Under the evolving legal doctrine of strict liability, he says, buyers cannot accept responsibility for injuries caused in the use of products. Thus the price of the product must include an implicit insurance premium, calculated by the seller to cover liability. Where the calculated premium is very large, as in the case of intrauterine birth control devices, the product may not be sold at all.

Mr. Huber would right the balance by allowing buyers and sellers to divide responsibility for injuries as they see fit.

Medical patients might, for example, formally agree to give up the right to punitive damages in malpractice cases in return for lower fees. Workers exposed to chemicals with known toxicity might voluntarily sign away rights to sue for punitive damages in return for higher wages. Mr. Huber would also reduce the discretion of the courts, putting a time limit on product liability and in some cases substituting the judgment of experts for that of juries.

All these suggested changes have determined opponents.
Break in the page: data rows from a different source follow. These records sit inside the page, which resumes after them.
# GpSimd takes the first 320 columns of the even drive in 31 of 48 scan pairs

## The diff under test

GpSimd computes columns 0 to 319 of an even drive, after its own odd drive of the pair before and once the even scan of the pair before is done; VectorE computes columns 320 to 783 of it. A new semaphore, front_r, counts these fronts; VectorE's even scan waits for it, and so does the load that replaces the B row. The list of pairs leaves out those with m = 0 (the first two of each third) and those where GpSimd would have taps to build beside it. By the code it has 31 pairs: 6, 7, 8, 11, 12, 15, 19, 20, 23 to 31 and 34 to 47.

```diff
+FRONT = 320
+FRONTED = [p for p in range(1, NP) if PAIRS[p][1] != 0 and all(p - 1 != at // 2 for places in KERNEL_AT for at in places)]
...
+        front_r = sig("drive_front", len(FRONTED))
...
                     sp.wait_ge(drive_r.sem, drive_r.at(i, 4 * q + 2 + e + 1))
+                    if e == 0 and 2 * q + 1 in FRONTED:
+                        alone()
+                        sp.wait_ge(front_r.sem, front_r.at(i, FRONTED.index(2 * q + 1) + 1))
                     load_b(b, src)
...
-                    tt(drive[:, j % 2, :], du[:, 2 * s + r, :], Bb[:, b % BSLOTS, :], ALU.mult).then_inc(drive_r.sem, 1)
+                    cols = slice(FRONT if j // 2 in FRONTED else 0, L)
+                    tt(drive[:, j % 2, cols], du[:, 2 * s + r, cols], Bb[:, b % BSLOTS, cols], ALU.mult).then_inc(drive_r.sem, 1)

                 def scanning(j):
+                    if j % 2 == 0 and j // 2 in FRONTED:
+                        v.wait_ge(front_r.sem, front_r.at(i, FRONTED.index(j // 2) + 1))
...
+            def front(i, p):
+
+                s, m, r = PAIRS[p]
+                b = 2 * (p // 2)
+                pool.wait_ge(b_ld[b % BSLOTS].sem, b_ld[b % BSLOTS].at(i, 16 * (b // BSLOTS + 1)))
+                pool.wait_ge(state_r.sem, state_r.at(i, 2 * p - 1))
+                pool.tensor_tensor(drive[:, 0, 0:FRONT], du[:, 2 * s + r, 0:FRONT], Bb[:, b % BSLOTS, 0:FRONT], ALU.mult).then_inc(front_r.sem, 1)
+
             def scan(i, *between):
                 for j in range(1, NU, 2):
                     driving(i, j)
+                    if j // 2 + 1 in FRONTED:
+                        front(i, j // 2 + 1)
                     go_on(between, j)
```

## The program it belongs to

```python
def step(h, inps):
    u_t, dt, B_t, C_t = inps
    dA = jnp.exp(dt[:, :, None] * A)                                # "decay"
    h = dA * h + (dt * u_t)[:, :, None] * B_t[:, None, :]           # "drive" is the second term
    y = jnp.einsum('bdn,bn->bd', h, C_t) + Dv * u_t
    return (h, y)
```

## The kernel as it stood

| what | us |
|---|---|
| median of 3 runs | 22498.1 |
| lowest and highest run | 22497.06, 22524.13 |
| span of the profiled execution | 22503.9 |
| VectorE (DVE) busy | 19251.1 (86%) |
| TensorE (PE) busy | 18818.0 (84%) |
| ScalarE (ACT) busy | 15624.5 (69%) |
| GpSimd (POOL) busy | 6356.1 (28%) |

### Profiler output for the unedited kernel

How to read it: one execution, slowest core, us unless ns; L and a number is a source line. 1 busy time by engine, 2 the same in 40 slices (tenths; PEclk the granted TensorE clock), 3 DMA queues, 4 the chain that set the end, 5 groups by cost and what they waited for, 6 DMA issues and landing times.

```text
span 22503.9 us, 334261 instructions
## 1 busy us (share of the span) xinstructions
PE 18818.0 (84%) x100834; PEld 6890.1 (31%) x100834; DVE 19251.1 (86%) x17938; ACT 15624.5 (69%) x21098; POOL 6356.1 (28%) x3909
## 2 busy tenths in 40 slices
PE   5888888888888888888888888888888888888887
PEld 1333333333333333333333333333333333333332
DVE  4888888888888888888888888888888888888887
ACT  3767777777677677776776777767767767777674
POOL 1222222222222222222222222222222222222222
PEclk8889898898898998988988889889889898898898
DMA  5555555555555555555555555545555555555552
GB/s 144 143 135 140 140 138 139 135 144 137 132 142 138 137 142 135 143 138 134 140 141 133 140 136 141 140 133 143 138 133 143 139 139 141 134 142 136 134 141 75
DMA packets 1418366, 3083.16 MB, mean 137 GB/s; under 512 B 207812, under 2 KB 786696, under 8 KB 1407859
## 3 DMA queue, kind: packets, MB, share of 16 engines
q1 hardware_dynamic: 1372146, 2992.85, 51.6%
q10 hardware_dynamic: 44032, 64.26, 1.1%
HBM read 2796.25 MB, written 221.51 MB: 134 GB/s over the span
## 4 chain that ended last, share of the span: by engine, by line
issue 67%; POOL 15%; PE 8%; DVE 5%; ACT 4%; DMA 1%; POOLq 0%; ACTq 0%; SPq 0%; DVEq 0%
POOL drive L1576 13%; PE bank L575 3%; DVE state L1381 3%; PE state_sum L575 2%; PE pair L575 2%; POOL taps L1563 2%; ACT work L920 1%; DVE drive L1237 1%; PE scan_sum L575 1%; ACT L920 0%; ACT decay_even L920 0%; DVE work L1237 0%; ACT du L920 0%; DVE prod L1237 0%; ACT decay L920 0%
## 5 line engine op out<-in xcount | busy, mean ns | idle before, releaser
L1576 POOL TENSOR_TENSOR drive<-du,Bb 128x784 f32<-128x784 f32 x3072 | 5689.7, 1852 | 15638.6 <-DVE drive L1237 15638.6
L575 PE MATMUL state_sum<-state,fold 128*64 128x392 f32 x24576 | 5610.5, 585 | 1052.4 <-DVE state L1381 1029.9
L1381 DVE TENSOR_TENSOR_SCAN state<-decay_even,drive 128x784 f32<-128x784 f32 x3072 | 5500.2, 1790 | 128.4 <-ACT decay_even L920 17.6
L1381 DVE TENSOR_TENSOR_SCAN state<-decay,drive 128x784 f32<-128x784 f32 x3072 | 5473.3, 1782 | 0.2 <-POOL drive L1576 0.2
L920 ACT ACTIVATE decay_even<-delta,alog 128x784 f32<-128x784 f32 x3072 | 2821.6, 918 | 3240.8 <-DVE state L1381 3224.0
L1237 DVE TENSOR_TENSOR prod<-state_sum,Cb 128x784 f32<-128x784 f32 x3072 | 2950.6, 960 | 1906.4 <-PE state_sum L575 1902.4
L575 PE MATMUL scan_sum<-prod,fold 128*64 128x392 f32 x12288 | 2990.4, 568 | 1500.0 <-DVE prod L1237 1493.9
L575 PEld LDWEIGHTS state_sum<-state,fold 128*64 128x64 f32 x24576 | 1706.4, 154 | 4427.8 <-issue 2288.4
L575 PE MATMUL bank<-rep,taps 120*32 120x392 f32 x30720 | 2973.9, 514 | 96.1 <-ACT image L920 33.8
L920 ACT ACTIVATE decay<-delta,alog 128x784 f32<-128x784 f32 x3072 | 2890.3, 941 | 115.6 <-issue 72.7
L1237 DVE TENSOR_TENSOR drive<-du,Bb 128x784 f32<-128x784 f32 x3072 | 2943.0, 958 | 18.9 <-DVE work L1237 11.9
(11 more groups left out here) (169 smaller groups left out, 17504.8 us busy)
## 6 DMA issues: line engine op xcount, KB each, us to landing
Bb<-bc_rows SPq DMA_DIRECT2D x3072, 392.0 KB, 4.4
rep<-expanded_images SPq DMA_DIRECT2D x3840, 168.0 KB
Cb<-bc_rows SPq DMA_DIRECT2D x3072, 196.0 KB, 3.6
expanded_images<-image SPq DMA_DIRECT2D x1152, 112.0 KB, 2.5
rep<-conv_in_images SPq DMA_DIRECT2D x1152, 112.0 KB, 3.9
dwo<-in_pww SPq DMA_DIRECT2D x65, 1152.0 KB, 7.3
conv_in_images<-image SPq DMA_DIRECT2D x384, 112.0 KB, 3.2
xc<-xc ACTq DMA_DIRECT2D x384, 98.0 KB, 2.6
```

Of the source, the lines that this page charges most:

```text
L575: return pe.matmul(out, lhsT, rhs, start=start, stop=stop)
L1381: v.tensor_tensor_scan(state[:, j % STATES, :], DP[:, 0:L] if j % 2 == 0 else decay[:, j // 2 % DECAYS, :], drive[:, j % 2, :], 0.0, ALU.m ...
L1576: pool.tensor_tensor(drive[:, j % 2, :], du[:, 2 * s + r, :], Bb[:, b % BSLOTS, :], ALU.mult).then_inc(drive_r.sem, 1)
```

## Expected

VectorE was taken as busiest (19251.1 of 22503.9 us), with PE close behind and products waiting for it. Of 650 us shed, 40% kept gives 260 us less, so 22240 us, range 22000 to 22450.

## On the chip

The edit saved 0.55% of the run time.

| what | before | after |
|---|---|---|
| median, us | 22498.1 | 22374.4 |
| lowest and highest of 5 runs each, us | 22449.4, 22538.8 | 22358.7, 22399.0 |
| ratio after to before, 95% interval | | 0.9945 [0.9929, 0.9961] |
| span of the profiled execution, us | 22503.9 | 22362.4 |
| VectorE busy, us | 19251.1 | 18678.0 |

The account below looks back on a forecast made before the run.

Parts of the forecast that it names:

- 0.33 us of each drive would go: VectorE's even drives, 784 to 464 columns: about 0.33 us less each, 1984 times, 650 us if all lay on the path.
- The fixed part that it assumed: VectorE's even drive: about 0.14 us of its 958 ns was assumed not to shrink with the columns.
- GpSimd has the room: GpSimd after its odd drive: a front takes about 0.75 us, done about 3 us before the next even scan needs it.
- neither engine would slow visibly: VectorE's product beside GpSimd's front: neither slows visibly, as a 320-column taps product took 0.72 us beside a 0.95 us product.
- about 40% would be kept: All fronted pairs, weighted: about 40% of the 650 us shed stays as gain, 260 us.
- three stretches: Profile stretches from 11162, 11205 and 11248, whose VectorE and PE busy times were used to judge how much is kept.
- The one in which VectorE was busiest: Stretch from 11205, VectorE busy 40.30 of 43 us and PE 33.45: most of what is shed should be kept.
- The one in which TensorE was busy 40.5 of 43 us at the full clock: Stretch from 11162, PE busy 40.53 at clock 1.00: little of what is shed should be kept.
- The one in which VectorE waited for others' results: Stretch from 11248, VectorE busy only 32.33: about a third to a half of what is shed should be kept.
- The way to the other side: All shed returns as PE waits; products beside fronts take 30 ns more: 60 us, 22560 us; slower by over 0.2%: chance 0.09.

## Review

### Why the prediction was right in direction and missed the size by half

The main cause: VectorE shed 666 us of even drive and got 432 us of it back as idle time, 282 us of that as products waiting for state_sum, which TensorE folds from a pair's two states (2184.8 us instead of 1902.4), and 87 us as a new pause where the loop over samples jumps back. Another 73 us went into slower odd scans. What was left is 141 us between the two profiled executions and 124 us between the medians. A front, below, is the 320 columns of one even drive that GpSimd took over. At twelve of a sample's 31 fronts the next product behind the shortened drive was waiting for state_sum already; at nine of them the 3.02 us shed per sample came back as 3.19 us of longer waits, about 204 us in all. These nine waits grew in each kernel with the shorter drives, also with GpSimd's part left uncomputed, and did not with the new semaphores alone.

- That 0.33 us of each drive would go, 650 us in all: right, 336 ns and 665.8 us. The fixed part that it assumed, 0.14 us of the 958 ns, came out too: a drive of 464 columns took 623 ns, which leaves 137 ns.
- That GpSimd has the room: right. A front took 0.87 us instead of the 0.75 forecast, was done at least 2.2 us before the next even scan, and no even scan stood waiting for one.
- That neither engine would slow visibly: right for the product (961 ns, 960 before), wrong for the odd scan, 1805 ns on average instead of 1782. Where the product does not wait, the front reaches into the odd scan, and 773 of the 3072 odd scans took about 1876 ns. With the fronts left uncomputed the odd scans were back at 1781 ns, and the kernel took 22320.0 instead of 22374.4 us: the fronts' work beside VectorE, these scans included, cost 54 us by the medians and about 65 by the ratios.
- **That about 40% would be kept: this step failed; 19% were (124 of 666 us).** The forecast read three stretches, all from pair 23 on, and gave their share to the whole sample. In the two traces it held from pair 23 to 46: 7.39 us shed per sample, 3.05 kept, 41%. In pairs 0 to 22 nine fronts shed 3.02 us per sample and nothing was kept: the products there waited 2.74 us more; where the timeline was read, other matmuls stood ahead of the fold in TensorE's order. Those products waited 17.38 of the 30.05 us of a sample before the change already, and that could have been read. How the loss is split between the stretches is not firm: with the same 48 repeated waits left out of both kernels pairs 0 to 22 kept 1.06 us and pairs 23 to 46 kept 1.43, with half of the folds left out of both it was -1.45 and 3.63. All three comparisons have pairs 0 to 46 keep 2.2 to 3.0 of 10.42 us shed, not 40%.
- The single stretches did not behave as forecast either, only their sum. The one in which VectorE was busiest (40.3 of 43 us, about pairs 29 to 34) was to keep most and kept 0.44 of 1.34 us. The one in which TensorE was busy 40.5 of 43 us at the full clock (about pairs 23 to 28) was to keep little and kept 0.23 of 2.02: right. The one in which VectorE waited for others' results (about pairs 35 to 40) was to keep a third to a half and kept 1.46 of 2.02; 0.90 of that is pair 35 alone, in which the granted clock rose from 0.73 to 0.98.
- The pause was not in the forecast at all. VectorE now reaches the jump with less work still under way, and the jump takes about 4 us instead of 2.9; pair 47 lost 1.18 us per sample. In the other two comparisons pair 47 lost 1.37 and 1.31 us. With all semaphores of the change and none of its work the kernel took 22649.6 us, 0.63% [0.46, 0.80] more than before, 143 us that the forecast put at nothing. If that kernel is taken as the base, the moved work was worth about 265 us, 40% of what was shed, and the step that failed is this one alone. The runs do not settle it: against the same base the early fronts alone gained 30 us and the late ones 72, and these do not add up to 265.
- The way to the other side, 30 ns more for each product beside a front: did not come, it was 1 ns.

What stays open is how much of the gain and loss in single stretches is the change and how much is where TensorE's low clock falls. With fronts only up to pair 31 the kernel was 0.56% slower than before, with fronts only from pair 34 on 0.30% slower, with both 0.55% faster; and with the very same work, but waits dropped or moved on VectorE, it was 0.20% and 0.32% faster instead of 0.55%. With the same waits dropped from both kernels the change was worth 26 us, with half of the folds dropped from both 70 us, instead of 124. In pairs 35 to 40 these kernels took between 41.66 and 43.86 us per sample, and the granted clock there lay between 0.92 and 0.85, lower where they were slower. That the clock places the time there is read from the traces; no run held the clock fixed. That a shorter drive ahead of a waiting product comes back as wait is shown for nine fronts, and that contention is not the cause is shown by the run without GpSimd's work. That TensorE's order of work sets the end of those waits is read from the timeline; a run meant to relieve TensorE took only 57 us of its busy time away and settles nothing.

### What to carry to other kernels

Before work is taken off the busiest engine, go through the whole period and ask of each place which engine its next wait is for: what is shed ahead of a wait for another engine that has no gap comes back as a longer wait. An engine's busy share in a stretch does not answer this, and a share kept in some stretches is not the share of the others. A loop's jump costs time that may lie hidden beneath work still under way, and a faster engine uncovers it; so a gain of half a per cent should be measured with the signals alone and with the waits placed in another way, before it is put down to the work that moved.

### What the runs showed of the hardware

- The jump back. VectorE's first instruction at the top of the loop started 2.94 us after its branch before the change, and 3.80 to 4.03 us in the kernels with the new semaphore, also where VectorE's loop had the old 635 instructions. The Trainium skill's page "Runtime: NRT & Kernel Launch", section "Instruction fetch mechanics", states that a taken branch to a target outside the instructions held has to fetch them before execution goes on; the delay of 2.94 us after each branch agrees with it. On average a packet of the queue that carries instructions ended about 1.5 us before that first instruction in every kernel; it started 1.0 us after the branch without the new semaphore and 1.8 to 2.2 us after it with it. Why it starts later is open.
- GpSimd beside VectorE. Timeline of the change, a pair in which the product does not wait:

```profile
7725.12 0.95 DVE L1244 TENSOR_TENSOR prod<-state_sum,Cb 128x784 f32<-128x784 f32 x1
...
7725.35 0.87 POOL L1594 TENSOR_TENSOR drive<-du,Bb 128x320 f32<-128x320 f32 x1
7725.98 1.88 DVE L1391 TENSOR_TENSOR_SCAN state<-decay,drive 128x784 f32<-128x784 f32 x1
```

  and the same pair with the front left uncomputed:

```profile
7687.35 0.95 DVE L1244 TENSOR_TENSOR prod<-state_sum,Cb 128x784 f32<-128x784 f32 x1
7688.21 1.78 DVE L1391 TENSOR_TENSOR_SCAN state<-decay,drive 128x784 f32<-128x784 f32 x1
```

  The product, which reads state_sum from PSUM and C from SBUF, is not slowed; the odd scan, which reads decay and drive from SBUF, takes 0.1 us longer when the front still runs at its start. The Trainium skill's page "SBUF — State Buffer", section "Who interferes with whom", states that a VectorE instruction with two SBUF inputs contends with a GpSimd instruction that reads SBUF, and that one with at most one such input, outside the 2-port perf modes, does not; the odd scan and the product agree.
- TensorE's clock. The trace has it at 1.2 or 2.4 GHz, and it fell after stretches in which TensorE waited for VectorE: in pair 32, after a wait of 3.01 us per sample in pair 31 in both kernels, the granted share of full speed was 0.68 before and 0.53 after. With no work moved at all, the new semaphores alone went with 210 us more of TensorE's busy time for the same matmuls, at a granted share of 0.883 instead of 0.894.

Many consumer and environmental advocacy groups would like the Government to buy more safety, not less, arguing that very tight standards prevent regulators from giving in to the relentless pressure from industry. Ralph Nader's organization, Public Citizen, for example, sued to prevent the Food and Drug Administration from relaxing standards. Many lawyers oppose any legal changes that would reduce their capacity to pursue product liability cases.

Compensation for Hazards

But as A. Myrick Freeman, an economist at Bowdoin College points out, the burden of risk does not fall equally on all citizens. And in some cases, much of the resistance comes from people who must bear the brunt. They might be won over, he suggests, by recognizing their special interests and fully compensating them for exceptional exposure to hazards.

In France, where more than half of all electric power is generated by nuclear reactors, those who live near nuclear plants are entitled to free electricity. According to Mr. Morgenstern, France has also been successful trading public amenities for local tolerance in the placement of the new tunnel across the English Channel. Similar benefits—tax abatement, recreational facilities, jobcreating government research centers—might be used in America to compensate localities for the presence of waste sites, garbage incinerators, pipelines and prisons.